-
Notifications
You must be signed in to change notification settings - Fork 26
Description
First of all thanks for the great tool. I use it within the nextflow pipelinebigbio/quantms
and try to analyze the ProteoBench DDA ion quant module. Therefore I subselected the relevant rows from the SDRF file provide along side PXD028735. The file is the following.
dda_lfq_proteobench_SDRF.sdrf.txt
If I parse this for openms as describe in the latest nfcore workflow step:
so translated for the example this would be
parse_sdrf convert-openms -t2 -l --extension_convert raw:mzML -s dda_lfq_proteobench_SDRF.sdrf.txt
However for OpenMS ProteomicsLFQ
this produces an invalid experimental design file. The concentration duplicates for the mixture of samples are not reduced leading to a an error saying ((Fraction Group, Fraction, Label) combination can only appear once)
, whos combination are indeed not unique.

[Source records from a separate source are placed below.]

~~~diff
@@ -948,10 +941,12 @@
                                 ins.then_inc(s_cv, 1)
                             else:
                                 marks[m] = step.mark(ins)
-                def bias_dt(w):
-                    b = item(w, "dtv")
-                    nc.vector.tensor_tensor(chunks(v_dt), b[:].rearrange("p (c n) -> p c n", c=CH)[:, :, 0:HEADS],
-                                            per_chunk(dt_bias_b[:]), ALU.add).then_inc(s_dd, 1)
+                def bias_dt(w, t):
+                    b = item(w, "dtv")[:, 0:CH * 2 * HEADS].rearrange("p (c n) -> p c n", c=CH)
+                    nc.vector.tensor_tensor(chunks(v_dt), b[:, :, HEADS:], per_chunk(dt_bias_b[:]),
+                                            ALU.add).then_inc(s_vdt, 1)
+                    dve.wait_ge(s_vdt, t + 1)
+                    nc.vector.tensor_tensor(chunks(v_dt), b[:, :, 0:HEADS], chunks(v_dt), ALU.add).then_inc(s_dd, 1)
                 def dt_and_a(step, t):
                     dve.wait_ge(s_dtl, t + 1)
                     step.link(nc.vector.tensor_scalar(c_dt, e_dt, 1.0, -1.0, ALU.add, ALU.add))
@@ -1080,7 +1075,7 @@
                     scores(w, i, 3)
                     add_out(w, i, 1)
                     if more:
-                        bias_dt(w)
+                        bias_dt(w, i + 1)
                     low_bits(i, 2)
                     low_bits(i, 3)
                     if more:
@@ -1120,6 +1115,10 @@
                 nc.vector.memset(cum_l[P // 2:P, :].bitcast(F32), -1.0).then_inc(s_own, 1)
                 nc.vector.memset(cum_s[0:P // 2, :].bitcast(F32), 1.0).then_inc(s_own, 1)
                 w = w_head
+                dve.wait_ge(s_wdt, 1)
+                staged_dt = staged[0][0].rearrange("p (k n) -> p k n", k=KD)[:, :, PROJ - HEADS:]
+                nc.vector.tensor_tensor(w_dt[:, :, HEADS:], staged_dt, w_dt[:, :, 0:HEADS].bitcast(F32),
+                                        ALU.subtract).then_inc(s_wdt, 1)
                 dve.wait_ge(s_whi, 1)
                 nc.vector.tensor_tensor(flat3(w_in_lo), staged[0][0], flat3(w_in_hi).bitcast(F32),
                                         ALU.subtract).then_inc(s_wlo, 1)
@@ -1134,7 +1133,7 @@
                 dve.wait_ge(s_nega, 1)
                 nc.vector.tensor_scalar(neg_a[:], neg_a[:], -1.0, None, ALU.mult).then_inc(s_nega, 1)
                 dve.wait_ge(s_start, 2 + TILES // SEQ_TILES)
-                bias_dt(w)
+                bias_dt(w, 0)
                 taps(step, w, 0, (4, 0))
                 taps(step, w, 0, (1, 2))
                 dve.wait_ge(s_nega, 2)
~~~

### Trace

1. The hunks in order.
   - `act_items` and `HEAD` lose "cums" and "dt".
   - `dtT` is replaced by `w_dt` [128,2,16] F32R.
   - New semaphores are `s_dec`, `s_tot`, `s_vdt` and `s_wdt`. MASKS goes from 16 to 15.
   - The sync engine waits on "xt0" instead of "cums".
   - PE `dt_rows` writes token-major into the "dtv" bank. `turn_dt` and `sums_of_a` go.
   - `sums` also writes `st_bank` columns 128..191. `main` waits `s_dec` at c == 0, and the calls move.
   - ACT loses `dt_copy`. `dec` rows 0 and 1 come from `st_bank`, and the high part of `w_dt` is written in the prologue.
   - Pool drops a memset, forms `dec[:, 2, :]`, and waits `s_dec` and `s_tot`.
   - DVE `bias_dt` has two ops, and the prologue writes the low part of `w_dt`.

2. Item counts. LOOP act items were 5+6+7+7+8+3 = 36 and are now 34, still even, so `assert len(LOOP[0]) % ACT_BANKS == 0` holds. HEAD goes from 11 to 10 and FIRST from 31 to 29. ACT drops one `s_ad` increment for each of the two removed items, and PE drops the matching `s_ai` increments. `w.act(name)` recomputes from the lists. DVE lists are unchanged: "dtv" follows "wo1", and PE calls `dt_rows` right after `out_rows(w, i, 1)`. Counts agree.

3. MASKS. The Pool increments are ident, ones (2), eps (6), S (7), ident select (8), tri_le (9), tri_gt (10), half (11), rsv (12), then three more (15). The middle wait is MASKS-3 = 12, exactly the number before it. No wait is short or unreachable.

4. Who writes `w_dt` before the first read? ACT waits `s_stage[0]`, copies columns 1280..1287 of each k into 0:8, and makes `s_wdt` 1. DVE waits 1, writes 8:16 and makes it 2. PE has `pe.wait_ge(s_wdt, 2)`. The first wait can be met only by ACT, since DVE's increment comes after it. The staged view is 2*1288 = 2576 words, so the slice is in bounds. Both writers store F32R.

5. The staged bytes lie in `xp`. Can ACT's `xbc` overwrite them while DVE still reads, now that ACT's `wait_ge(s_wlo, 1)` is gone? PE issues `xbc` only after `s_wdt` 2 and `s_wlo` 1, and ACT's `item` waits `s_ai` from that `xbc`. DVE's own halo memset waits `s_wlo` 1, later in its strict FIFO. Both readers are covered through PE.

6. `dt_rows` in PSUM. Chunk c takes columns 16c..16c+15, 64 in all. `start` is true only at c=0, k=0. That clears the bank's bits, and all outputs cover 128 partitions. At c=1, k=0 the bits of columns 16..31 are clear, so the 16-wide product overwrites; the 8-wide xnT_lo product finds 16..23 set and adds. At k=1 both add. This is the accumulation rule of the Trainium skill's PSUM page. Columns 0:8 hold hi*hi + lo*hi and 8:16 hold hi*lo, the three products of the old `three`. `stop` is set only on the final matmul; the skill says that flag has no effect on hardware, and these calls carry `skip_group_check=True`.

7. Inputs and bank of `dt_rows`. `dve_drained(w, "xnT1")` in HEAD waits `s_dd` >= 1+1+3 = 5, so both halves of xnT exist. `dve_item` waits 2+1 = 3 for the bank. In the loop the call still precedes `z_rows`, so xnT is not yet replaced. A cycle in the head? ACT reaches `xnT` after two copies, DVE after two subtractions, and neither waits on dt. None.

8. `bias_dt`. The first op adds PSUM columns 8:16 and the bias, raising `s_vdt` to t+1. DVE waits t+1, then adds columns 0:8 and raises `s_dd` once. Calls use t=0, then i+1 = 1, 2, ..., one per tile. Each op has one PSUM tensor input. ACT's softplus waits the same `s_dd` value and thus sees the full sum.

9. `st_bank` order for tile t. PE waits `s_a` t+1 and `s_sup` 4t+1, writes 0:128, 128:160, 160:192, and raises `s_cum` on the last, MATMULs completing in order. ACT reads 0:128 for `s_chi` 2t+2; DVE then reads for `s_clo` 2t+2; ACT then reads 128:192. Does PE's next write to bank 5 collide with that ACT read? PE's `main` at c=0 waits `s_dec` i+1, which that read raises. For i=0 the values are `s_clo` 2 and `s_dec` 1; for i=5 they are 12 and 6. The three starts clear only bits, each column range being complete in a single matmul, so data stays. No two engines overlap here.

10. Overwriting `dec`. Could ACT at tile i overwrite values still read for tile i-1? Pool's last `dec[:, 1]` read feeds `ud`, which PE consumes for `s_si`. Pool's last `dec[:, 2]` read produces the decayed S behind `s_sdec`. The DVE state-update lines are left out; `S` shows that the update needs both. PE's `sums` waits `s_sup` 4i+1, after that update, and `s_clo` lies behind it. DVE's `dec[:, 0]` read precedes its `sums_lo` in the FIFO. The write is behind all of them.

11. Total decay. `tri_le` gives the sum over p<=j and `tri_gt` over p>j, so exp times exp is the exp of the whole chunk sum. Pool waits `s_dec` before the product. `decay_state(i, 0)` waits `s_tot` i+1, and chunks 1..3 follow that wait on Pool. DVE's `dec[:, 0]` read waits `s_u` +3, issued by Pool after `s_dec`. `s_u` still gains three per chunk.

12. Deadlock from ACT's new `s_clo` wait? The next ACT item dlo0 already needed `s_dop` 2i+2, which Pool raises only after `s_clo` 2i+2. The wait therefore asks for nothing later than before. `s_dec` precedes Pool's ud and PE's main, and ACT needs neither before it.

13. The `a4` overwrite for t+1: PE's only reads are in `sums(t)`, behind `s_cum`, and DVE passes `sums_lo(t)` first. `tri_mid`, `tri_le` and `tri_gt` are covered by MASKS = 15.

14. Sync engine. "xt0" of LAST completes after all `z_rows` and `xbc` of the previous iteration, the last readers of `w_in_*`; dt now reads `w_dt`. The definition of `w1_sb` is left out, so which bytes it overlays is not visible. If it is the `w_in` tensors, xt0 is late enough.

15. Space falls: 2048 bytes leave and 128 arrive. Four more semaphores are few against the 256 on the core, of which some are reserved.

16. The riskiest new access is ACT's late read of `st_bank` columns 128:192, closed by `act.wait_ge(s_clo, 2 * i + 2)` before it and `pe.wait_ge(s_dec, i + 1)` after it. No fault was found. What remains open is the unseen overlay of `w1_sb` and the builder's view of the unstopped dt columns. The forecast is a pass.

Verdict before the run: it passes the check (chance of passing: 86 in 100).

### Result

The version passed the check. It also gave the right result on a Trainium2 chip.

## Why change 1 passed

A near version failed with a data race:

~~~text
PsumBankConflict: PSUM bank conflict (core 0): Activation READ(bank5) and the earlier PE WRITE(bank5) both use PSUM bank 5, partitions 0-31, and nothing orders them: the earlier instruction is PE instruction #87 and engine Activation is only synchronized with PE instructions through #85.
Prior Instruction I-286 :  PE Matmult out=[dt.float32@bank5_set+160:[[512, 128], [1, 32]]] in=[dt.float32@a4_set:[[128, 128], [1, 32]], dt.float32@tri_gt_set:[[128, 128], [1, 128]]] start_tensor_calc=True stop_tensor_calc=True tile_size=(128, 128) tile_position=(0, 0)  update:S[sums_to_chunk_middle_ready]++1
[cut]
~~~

Fraction_Group Fraction Spectra_Filepath Label Sample
1 1 LFQ_Orbitrap_DDA_Condition_A_Sample_Alpha_01.mzML 1 1
1 1 LFQ_Orbitrap_DDA_Condition_A_Sample_Alpha_01.mzML 1 1
1 1 LFQ_Orbitrap_DDA_Condition_A_Sample_Alpha_01.mzML 1 1
2 1 LFQ_Orbitrap_DDA_Condition_A_Sample_Alpha_02.mzML 1 2
2 1 LFQ_Orbitrap_DDA_Condition_A_Sample_Alpha_02.mzML 1 2
2 1 LFQ_Orbitrap_DDA_Condition_A_Sample_Alpha_02.mzML 1 2
3 1 LFQ_Orbitrap_DDA_Condition_A_Sample_Alpha_03.mzML 1 3
3 1 LFQ_Orbitrap_DDA_Condition_A_Sample_Alpha_03.mzML 1 3
3 1 LFQ_Orbitrap_DDA_Condition_A_Sample_Alpha_03.mzML 1 3
4 1 LFQ_Orbitrap_DDA_Condition_B_Sample_Alpha_01.mzML 1 4
4 1 LFQ_Orbitrap_DDA_Condition_B_Sample_Alpha_01.mzML 1 4
4 1 LFQ_Orbitrap_DDA_Condition_B_Sample_Alpha_01.mzML 1 4
5 1 LFQ_Orbitrap_DDA_Condition_B_Sample_Alpha_02.mzML 1 5
5 1 LFQ_Orbitrap_DDA_Condition_B_Sample_Alpha_02.mzML 1 5
5 1 LFQ_Orbitrap_DDA_Condition_B_Sample_Alpha_02.mzML 1 5
6 1 LFQ_Orbitrap_DDA_Condition_B_Sample_Alpha_03.mzML 1 6
6 1 LFQ_Orbitrap_DDA_Condition_B_Sample_Alpha_03.mzML 1 6
6 1 LFQ_Orbitrap_DDA_Condition_B_Sample_Alpha_03.mzML 1 6
Sample MSstats_Condition MSstats_BioReplicate
1 cond_A 1
2 cond_A 2
3 cond_A 3
4 cond_B 4
5 cond_B 5
6 cond_B 6
instead of
Fraction_Group Fraction Spectra_Filepath Label Sample
1 3 LFQ_Orbitrap_DDA_Condition_A_Sample_Alpha_01.mzML 1 1
2 3 LFQ_Orbitrap_DDA_Condition_A_Sample_Alpha_02.mzML 1 2
3 3 LFQ_Orbitrap_DDA_Condition_A_Sample_Alpha_03.mzML 1 3
4 3 LFQ_Orbitrap_DDA_Condition_B_Sample_Alpha_01.mzML 1 4
5 3 LFQ_Orbitrap_DDA_Condition_B_Sample_Alpha_02.mzML 1 5
6 3 LFQ_Orbitrap_DDA_Condition_B_Sample_Alpha_03.mzML 1 6
Sample MSstats_Condition MSstats_BioReplicate
1 cond_A 1
2 cond_A 2
3 cond_A 3
4 cond_B 4
5 cond_B 5
6 cond_B 6
I can fix it manueally by removing duplicated raw
file entries from the SDRF file, but I wonder if this should be handled better?